You know it is necessary to look and feel better.
But… something keeps stopping you from getting started.
The thought of spending money on a gym plays a role. You’re not sure you will like it or show up as much as you plan to.
Why risk wasting the money?
Get some equipment for home? Same risk of money waste, but at least the commute is much easier.
You are busy, so having an exercise area in the basement makes plenty of sense. However, you remember that exercising alone has not worked for you in the past. It has been too easy to find excuses not to do it. When you do feel motivated enough to get down there, you usually cut the workout short.
You think of a half dozen other solutions. Next thing you know, you’ve gotten distracted from the thought of a new exercise routine. It will be another week or two before the thought resurfaces.
Starting to brainstorm a new exercise routine is great.
However, it is frequently left on the brainstorming page without much further thought, and far from action-taking.

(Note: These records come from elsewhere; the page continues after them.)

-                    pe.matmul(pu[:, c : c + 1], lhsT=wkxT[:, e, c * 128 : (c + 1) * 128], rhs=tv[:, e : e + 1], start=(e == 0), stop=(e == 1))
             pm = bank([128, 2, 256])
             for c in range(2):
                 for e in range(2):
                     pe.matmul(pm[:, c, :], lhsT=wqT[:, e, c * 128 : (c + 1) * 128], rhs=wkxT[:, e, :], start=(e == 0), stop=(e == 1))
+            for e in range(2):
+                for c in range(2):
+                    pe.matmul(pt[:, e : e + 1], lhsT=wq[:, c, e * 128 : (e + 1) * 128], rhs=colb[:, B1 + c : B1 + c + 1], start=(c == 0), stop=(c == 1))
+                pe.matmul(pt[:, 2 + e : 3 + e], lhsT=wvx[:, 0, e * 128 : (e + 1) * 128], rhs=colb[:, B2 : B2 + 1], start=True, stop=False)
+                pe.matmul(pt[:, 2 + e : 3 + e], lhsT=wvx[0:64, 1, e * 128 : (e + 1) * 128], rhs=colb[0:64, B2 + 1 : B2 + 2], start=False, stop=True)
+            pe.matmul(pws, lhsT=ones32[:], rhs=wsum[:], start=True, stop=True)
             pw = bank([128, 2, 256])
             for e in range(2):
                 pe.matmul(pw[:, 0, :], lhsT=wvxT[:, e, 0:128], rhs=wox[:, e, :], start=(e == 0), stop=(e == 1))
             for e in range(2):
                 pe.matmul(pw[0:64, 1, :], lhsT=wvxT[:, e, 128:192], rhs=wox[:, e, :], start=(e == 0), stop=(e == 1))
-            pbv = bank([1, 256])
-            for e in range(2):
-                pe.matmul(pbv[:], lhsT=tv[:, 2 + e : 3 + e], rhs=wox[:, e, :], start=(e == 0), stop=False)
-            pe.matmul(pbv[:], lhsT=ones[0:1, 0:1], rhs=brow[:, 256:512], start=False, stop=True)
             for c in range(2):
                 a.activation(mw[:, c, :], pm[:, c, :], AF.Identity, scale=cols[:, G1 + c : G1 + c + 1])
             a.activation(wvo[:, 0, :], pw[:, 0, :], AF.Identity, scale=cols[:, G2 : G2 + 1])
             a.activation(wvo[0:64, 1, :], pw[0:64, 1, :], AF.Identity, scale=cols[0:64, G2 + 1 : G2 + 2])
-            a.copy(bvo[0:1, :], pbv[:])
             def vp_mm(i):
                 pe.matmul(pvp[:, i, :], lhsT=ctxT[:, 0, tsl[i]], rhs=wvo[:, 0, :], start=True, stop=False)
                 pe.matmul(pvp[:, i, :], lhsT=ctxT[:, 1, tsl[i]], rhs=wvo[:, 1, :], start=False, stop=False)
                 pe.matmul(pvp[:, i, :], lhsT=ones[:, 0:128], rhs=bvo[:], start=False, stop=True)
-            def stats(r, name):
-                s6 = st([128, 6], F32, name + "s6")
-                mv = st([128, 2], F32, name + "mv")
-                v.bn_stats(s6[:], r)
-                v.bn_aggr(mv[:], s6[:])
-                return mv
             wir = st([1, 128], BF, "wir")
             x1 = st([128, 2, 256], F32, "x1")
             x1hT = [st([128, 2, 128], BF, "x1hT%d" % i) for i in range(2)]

What if you just started a fitness routine?
What if you didn’t even put much thought into it? What if you accepted that your routine didn’t have to be perfect, but over a long enough timeframe it will most-likely improve in effectiveness and efficiency?
We have often been taught to plan ahead.
We were told to put together a rough draft, edit, second rough draft, edit more, final copy. This approach makes perfect sense in a middle school English class, but it more closely branches off into “paralysis by analysis” in the fitness start-up world.
To make matters worse, you have thousands of pages to scroll through on Google searches and social media pages all giving different advice on what you should be doing, while pretending that an opposing approach to “their way” is a near death sentence.
What if I told you that the only thing that mattered in starting your fitness journey tomorrow, is that it actually started tomorrow?
No thinking, no self-doubt, no looking into potential future failures. The only thing that matters tomorrow is that you show up for the exercise.
The exercise can be a 10 minute walk.
It can be 30 minutes of strength training.
It can be running around with your kids.
THE ONLY RULE IS THAT YOU DO IT TOMORROW!
After tomorrow, you then decide on whether you will do it the next day or in two days.
Then, that is the only thing that matters.
Of course optimization exists when it comes to a fitness routine. However, optimization is the financial equivalent to pennies when just getting started is where the dollars are at!
Get started tomorrow. Call the gym, go outside for a walk, anything to start the momentum!